*** Opening of SUPPLIED RECORDS ***
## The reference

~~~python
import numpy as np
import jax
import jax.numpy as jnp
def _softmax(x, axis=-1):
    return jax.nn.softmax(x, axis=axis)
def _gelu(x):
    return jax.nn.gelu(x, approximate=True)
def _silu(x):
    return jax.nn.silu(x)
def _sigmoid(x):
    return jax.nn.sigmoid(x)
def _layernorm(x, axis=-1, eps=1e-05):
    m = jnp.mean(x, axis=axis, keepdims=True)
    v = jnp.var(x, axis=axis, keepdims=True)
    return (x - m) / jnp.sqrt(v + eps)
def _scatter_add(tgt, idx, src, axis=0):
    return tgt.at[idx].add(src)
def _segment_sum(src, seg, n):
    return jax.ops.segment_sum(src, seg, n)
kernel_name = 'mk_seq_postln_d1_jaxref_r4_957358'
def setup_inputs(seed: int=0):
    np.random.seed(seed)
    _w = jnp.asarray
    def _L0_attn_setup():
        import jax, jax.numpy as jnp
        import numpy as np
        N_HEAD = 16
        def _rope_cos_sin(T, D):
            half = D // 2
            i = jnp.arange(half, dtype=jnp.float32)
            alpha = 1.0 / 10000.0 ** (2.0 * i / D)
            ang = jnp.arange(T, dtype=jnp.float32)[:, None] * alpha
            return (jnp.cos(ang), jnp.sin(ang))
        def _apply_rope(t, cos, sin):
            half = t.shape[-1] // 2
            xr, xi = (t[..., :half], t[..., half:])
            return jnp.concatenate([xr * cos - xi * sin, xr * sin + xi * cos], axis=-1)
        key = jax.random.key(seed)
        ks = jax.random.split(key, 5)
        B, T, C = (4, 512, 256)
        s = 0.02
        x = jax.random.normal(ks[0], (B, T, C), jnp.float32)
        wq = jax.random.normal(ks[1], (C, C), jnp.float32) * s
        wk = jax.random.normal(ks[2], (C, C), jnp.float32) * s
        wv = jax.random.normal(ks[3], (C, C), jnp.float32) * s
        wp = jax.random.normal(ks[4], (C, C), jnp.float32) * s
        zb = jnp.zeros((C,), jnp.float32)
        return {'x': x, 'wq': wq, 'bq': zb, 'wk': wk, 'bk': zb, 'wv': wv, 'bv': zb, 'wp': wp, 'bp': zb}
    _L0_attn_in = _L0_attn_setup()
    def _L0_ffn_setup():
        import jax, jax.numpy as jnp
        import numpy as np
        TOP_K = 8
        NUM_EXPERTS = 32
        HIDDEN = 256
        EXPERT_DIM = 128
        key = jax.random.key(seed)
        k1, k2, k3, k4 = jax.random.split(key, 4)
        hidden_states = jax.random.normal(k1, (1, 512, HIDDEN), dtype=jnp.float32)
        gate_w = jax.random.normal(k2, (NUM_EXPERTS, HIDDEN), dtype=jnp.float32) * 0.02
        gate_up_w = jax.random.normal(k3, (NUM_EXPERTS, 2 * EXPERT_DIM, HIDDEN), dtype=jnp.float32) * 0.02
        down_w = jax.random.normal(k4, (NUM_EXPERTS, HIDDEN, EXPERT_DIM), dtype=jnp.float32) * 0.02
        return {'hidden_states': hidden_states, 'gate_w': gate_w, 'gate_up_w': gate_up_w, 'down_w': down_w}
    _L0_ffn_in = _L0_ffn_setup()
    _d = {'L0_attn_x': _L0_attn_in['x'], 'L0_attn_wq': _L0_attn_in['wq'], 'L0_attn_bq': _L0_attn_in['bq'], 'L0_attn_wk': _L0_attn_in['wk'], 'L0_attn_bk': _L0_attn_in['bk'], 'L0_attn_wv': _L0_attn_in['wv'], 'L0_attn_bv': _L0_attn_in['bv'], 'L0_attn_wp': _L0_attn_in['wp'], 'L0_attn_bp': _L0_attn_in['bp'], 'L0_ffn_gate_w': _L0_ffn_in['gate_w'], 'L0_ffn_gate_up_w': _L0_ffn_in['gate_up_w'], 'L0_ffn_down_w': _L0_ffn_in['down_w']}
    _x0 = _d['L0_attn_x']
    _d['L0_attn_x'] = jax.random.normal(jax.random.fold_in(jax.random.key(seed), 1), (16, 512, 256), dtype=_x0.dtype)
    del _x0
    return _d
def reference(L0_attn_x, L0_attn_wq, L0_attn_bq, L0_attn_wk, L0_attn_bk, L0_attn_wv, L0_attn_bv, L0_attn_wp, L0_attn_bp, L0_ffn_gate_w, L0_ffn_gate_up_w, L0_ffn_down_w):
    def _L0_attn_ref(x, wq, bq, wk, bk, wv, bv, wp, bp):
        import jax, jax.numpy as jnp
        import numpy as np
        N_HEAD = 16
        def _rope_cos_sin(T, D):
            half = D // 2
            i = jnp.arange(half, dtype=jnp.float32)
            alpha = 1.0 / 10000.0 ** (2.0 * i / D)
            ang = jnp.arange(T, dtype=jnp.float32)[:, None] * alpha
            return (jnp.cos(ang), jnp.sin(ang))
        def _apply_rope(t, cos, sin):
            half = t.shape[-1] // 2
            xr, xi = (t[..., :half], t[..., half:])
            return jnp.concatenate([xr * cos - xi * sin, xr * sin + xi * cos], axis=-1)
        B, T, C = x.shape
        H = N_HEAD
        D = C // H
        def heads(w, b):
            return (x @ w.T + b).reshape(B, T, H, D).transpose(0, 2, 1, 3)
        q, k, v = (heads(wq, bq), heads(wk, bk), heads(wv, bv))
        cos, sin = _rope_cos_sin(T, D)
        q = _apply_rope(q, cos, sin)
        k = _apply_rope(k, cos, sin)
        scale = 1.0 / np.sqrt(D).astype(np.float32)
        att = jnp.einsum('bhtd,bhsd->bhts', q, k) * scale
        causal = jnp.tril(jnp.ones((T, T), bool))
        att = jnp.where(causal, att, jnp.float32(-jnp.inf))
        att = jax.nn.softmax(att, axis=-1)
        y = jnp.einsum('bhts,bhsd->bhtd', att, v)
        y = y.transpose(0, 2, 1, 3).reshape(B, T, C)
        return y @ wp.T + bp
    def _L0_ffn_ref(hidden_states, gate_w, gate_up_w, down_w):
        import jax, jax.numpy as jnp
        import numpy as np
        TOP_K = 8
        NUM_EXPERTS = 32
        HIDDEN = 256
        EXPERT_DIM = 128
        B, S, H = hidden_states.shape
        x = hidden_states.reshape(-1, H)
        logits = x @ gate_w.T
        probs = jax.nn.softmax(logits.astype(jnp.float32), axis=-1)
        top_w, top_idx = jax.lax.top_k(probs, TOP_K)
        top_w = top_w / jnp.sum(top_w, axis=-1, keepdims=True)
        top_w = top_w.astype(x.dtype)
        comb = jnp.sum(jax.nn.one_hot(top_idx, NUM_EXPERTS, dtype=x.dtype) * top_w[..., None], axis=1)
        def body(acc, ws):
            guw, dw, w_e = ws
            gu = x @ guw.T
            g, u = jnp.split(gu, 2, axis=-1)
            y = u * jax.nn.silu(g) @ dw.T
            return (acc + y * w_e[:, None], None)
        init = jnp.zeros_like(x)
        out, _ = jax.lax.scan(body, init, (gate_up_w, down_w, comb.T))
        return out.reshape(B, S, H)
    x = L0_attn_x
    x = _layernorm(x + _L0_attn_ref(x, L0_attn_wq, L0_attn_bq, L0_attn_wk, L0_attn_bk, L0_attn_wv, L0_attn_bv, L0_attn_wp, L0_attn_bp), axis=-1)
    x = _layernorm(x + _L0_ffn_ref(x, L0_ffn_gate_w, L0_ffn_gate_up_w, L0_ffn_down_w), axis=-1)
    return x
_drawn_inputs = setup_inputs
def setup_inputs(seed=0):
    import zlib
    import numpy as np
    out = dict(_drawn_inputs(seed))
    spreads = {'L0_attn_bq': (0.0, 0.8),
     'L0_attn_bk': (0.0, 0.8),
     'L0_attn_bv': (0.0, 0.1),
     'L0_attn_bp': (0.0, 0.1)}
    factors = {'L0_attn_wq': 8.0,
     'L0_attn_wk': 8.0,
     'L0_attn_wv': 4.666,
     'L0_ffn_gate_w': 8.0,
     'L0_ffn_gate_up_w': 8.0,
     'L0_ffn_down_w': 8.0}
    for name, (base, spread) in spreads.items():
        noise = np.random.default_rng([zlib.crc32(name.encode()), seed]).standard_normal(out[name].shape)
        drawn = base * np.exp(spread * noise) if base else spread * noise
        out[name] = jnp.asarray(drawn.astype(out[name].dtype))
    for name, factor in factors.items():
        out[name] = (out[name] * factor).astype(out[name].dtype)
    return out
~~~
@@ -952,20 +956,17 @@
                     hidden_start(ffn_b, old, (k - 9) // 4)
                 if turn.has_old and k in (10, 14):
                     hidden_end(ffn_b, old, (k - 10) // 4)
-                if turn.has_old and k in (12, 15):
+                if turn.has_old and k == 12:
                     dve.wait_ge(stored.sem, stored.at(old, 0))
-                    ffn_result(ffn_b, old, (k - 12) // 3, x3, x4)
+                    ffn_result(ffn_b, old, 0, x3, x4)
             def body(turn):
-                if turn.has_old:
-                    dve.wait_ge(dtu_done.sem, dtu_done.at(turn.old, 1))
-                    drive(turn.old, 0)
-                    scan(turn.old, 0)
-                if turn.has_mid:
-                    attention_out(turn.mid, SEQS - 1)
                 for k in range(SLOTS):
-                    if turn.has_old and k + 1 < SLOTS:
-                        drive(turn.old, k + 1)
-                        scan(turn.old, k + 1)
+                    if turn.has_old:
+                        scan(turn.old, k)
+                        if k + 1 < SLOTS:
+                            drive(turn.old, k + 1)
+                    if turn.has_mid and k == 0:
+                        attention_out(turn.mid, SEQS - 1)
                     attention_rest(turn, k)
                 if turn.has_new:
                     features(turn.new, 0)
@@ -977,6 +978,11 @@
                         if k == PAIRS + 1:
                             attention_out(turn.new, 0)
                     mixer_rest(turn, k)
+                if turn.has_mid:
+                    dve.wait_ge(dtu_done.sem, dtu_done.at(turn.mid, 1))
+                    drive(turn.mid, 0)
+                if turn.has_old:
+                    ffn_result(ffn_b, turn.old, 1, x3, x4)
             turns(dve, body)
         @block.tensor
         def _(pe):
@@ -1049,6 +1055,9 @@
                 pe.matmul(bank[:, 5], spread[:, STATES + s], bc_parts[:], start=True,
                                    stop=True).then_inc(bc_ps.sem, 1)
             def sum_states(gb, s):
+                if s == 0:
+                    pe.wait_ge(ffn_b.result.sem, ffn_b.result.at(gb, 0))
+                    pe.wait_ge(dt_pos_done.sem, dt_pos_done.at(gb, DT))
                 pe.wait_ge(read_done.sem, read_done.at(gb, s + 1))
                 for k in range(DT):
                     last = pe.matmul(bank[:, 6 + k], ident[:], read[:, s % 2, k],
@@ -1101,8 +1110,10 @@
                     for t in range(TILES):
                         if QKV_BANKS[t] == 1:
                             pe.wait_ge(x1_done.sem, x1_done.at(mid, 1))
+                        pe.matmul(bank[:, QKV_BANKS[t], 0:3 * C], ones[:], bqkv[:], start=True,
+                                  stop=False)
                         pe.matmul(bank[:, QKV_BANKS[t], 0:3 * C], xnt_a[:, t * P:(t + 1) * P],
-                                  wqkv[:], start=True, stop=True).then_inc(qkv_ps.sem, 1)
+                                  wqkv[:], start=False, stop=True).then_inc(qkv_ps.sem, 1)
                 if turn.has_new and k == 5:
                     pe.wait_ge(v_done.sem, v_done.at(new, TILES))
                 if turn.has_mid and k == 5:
*** Close of SUPPLIED RECORDS ***
Where in the records does the word "drive" appear? Copy each line that holds it.

-                    drive(turn.old, 0)
-                        drive(turn.old, k + 1)
+                            drive(turn.old, k + 1)
+                    drive(turn.mid, 0)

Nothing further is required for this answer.